I always knew it. But for the first time it has been scientifically measured. A new study has shown that unpleasant smells attack the immune system and that good smells lift it.

The research was part of the recent Arise pleasure and immunity conference. Arise - the Associates for Research into the Science of Enjoyment - is kind of the Martyn "Good News" Lewis of the science world. They are a group of scientists who look at how good things can keep us healthy, to balance the traditional research route of problem solving.

The smell test was done by Dr Angela Clow, senior lecturer in psychophysiology at the University of Westminster. In the test three groups of people were exposed to the smell of rotten meat, melted chocolate and water - representing (unsurprisingly) unpleasant, pleasant and neutral smells.

They were blindfolded, exposed to the smells and asked how they felt after each exposure, and their saliva was measured for the concentration and secretion rate of secretory Immunoglobulin-A (sIgA).

The most interesting result was the difference between men and women's responses. It may explain why men are such insensitive malodorous beasts and women are such whining wimps. Women's reporting of how awful the meat was and how calming the chocolate was far more extreme. The men apparently didn't notice the whiffs so much either way (which accounts for the unequal division of laundry labour). However the male immune response was actually stronger than the women's - positive for the chocolate, negative for the meat. They were suffering in silence.

Why should smell affect our immune system? Probably it's evolutionary. "Odour is processed in the same evolutionary ancient part of the brain as the emotions," says Dr Clowe.

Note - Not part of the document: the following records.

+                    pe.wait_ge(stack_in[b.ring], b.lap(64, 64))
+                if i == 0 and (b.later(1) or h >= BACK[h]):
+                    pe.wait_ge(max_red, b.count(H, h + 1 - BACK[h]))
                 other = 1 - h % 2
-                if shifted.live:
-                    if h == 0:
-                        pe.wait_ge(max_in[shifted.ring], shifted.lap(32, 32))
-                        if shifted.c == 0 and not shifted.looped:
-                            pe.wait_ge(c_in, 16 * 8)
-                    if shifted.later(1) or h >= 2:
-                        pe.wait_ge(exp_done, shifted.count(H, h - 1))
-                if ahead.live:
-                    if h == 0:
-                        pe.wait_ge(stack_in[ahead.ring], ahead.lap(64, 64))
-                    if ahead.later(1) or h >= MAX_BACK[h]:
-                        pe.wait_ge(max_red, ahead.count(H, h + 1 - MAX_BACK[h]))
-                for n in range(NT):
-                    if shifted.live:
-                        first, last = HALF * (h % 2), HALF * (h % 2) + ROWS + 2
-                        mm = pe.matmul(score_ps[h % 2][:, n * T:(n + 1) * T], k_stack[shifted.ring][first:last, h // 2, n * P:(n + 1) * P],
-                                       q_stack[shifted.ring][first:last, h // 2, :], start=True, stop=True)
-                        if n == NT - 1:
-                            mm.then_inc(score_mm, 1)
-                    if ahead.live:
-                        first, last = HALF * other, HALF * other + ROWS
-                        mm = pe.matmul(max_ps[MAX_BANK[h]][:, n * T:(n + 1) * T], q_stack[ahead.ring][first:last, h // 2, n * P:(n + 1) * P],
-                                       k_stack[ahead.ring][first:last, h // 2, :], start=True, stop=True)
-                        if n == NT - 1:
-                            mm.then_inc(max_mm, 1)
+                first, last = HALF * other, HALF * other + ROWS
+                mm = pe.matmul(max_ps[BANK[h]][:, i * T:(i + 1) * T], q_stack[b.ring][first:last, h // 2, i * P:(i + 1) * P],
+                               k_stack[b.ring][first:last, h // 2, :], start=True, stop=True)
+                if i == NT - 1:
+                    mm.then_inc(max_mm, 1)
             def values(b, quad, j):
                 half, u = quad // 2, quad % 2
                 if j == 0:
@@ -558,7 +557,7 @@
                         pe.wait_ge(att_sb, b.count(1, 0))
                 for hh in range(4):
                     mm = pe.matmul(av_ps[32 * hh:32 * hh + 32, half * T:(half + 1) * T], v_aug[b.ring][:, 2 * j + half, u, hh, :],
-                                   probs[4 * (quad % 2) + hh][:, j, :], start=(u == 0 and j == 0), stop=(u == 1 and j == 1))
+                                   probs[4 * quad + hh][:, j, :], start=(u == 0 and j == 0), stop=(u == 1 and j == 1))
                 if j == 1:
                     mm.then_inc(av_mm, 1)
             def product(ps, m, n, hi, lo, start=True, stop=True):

The obvious inference is that we should take a lot more note of the aromas surrounding us. Maybe we will soon sue fast-food restaurants, not because their coffee is too hot but because the greasy smell that guffs out of the air vents gives us bad vibes. What the study does not show is whether the effects are momentary or longer lasting, but it does suggest that it is a good thing to fill your house and office with pleasant smells.

The study also did not measure whether smell affects the body's second line of defence, the internal circulatory immune system which would be more important for the development of smell therapies. "There is a `common sense' idea that smells can be uplifting," says Andrew Vickers, director of research at the Research Council for Complementary Medicine. "But in the case of aromatherapy, the success is so far largely anecdotal. A smell alone is not an effective cure for depression, for example."

Another important point when deciding which smells will enhance your immune system may be personal association. Says Andrew Vickers: "There was an experiment where people were given a stressful intelligence test impregnated with a scent that was detectable, but not so strong that they would consciously register it. Afterwards, when the people encountered the same smell, they felt stressed." So before you fill your office with scented candles, know your own smells. Lavender is not oh-so-relaxing if, like me, you associate it with a recently deceased grandmother.

These are early days in smell and immune response research, but personally I can't wait for the time when people with too much perfume on are forced to wear government health warnings.